30.01.2020
Digitalisierung im Gesundheitssystemwesen:
Auslesen der Gesundheitskarte (eGK) mit Python
Mit der Einführung der ePA (elektronische Patientenakte) schreitet die Digitalisierung des deutschen Gesundheitssystems mit großen Schritten voran. Einer der wichtigsten Schritte im Rahmen des Rollouts ist die Ausgabe der elektronische Gesundheitskarte (eGK) an alle Kunden der gesetzlichen Krankenkassen. Wofür die eGK verwendet wird, welche Daten auf ihr gespeichert sind und wie man die Versicherungsstammdaten mit einem Python Skript ausliest, soll in diesem Blogpost behandelt werden.

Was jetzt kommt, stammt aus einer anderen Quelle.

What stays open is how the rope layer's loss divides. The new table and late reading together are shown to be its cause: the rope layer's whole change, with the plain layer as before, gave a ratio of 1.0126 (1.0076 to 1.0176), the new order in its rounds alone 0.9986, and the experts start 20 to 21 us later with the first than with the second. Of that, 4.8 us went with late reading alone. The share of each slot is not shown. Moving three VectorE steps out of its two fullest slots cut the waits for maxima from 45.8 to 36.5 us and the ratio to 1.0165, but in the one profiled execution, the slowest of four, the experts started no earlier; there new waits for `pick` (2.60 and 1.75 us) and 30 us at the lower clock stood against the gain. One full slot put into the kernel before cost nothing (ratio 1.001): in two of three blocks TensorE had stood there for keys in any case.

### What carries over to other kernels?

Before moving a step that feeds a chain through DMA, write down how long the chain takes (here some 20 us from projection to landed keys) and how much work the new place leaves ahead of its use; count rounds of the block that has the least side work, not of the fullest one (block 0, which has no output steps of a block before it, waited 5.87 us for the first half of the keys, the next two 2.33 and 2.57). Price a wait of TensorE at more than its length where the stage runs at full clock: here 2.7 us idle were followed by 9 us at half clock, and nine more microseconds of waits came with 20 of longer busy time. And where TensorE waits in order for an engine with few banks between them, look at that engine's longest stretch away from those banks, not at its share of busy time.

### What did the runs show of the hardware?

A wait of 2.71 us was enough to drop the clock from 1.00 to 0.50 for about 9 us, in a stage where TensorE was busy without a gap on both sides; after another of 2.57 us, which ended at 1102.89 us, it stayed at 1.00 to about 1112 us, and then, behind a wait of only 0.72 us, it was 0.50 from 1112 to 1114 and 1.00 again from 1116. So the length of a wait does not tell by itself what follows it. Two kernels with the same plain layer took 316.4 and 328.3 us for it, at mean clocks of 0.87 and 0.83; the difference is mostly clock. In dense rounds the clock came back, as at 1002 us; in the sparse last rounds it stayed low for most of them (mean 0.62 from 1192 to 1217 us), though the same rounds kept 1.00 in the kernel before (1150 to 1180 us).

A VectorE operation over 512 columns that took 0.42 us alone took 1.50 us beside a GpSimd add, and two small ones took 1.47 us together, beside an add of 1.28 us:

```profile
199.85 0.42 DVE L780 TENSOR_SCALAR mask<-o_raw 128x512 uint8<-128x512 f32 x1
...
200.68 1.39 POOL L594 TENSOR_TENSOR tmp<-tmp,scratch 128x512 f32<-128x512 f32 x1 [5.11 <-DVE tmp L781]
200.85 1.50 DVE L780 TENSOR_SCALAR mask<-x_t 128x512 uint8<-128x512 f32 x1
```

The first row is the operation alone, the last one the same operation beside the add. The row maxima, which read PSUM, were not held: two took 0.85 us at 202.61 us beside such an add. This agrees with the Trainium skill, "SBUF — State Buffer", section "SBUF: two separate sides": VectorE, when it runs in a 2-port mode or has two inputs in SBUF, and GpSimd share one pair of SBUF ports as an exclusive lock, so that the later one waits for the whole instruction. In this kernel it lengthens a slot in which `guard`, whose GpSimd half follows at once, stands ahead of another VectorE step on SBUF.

WAS IST EINE ELEKTRONISCHE PATIENTENAKTE/GESUNDHEITSKARTE?
Im Gegensatz zu ihrem Vorgänger, der KVK (Krankenversicherungskarte), kann die eGK mehr als nur für die Abrechnung verwendet zu werden. Sie dient zur Authentifizierung von Patienten in Praxen und Kliniken. Mithilfe der Karte und einer zugehörigen PIN ist es Patienten möglich, ihrem behandelnden Mediziner Zugriff auf die eigene ePA zu geben.
Hierbei wird es zu Beginn so sein, dass ein Arzt Zugriff auf die komplette Akte bekommt, später ist ein beschränkter denkbar. Außerdem können vom behandelnden Mediziner Daten bzw. Dokumente wie Röntgenbilder, MRTs oder Arztbriefe in der elektronischen Akte des Patienten gespeichert werden. Die eigene Akte kann der Patient dann beispielsweise bei einer Überweisung an einen anderen Arzt auch via Gesundheitskarte freigeben.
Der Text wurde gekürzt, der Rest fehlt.